Saturday, October 6, 2012

Breaking Up Is Hard To Do




At the end of a morning safety briefing the acting supervisor told us. “As far as I know, the job will be abolished October eleventh.”
The meeting breaks up and the crowd murmurs. The big question has just been answered and with an actual measure of authority. None of the usual “I heard from my cousin in the office…,” or “My step-dad working in Rosemont told me…” This is a concrete answer from someone in know. No bullshit. The end is nigh. Questions take flight and flutter about our heads: What you gonna do? Where you going to go? 
Most of the ground guys haven’t made the Driver and RMO rosters. We are low on the lists of seniority. The options for us are limited. We ask anyway, we repeat the above fact of our helplessness to each other, in frustration, for comfort. We join the din.
“Much as this sucks and I can’t wait to get out of here, I kinda don’t want this to end,” someone says.
He isn’t wrong: I hate the repetitive nature of the work and I’m sick of seeing the same faces every day and this has lasted way too long and I want a break. But not that the horizon is in view, I panic when I realize there’s more to it than I care to admit.
If this ends, what am I going to do without you guys?
           
Because this production job has lasted so long, (now in the seventh month of its life, four months longer than usual) the ground guys have spent a extraordinary amount of time together. I really hate to describe the relationship as familial but how else to define a group that a) did not chose to become a group in the first place, and b) accepts and includes all regardless of fault, flaw or conflict? The definition of a family member: one second you’re calling them an asshole, the next you’re punching someone in the face for calling them an asshole.
           
We’ve established several systems of identification to bond us in the work and, more importantly, against infidels.  First names and surnames are altered and, in certain instances, changed completely. James becomes Jimmy; J. Crawford is twisted into Crawfish; Tommy D. is transformed into Rogue. Not everyone given a nickname. The christening is not an obligation. (My new moniker? “The Professor.”)

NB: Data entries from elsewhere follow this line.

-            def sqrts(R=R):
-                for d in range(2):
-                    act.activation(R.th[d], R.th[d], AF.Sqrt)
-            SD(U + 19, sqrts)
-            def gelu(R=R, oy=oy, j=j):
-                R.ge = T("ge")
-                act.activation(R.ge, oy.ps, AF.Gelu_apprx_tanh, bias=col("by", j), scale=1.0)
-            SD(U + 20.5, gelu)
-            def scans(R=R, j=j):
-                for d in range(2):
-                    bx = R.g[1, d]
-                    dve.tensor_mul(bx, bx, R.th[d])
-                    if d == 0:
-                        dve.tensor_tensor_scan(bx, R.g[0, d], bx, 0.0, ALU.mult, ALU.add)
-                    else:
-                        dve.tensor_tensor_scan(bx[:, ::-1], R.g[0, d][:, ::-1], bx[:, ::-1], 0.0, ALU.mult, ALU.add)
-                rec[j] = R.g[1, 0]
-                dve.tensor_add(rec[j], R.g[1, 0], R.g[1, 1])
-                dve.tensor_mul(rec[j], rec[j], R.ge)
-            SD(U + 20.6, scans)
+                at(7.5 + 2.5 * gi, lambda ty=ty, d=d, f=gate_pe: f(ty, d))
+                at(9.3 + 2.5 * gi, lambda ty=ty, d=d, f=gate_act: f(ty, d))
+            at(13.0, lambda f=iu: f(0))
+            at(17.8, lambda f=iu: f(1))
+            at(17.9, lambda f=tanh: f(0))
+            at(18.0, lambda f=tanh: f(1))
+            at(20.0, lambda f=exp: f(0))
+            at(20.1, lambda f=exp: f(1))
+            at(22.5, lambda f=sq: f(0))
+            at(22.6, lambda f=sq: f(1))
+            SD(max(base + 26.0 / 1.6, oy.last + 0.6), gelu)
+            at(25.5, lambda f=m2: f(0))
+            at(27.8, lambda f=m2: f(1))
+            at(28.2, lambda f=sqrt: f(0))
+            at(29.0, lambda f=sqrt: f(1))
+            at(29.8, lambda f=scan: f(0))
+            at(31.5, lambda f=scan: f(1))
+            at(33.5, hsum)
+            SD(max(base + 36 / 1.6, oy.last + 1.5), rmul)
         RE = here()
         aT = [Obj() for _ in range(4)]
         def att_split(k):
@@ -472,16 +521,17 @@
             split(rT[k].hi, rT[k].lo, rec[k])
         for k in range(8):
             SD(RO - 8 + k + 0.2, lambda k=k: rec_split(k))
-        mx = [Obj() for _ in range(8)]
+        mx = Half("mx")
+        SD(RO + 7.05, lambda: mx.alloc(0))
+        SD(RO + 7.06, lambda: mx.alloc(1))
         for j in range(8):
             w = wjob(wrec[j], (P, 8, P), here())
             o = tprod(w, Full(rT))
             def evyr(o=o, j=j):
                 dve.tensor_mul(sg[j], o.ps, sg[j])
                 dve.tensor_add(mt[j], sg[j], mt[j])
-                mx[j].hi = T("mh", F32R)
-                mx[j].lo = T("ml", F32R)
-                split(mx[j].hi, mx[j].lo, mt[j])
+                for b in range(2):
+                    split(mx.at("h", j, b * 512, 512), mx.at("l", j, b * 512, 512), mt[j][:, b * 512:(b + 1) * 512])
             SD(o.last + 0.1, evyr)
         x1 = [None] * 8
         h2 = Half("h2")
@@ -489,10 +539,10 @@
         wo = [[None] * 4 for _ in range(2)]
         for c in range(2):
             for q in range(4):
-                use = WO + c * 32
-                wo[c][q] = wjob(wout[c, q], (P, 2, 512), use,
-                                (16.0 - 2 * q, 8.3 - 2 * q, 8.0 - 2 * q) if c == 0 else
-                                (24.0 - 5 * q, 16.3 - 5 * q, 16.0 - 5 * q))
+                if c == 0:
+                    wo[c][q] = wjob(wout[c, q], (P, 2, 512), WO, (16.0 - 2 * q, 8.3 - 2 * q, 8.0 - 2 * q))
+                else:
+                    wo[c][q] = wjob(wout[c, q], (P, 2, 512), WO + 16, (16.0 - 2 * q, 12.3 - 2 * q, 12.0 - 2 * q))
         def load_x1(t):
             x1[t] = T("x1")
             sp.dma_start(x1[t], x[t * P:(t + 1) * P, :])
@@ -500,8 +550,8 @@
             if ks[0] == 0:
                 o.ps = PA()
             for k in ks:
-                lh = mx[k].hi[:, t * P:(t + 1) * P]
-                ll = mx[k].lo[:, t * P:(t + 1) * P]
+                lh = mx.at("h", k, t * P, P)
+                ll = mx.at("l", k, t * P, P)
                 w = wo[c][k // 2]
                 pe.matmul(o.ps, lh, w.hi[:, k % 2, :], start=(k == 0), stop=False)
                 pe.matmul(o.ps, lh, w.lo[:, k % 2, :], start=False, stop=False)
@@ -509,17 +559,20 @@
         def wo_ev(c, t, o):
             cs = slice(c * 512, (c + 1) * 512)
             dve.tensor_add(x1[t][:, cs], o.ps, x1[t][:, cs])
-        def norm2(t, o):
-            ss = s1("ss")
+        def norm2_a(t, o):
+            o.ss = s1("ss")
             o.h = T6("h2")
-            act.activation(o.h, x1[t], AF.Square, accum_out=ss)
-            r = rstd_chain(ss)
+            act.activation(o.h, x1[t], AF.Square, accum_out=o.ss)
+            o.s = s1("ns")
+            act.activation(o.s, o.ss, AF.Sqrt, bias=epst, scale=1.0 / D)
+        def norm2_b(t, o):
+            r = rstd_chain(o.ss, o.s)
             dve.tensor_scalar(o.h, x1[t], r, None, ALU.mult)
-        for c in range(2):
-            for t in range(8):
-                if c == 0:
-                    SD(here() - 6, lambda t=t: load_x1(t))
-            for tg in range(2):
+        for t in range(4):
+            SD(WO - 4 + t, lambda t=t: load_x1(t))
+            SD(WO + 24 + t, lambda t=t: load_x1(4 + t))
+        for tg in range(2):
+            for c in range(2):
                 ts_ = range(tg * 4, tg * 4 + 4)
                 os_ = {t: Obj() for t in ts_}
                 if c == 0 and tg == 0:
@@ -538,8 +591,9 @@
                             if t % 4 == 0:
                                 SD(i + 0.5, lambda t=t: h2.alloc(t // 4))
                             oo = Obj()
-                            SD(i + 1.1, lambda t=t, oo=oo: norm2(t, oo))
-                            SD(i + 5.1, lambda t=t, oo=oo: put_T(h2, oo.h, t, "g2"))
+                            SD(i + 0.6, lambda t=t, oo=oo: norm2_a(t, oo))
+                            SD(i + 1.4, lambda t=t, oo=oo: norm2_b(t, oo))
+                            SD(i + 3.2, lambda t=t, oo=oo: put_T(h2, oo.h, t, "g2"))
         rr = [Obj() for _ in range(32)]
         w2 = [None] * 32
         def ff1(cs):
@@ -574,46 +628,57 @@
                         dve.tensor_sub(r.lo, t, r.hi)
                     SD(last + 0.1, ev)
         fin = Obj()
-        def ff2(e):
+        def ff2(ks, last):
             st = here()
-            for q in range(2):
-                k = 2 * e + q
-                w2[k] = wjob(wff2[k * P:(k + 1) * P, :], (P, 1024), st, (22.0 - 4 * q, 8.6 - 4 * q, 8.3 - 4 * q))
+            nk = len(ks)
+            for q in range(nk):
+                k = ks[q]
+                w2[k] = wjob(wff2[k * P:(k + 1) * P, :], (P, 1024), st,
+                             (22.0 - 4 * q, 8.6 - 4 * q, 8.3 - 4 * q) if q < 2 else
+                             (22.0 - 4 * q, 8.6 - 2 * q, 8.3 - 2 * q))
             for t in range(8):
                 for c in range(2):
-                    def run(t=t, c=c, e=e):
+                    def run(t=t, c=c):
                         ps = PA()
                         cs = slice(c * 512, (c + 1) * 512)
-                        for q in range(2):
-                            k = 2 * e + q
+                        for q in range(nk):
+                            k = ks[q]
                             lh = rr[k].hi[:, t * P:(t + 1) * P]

And like any isolated tribe a common tongue has developed between us, cobbled together from ripped slang, favored curses and inside jokes, our own language which solidifies our connections while acting as a shield, a distinct level of separation from the outside world. This is our code: It’s about to get real/I’m goin deep/Oyster crackers and Coloring Books/Gettin it/Little 307 dick stain/Stand up some bottles, bitches/Daywalkers comin/Signal head!/There’s a monster in my pants!/Sucka!/Mmm-Hmm/One rock, one rock/You just got blasted/He’s going blackout.
           
Nobody but those involved will get these references, so I don’t mind sharing. And that’s the point, isn’t it? It’s about us, not you.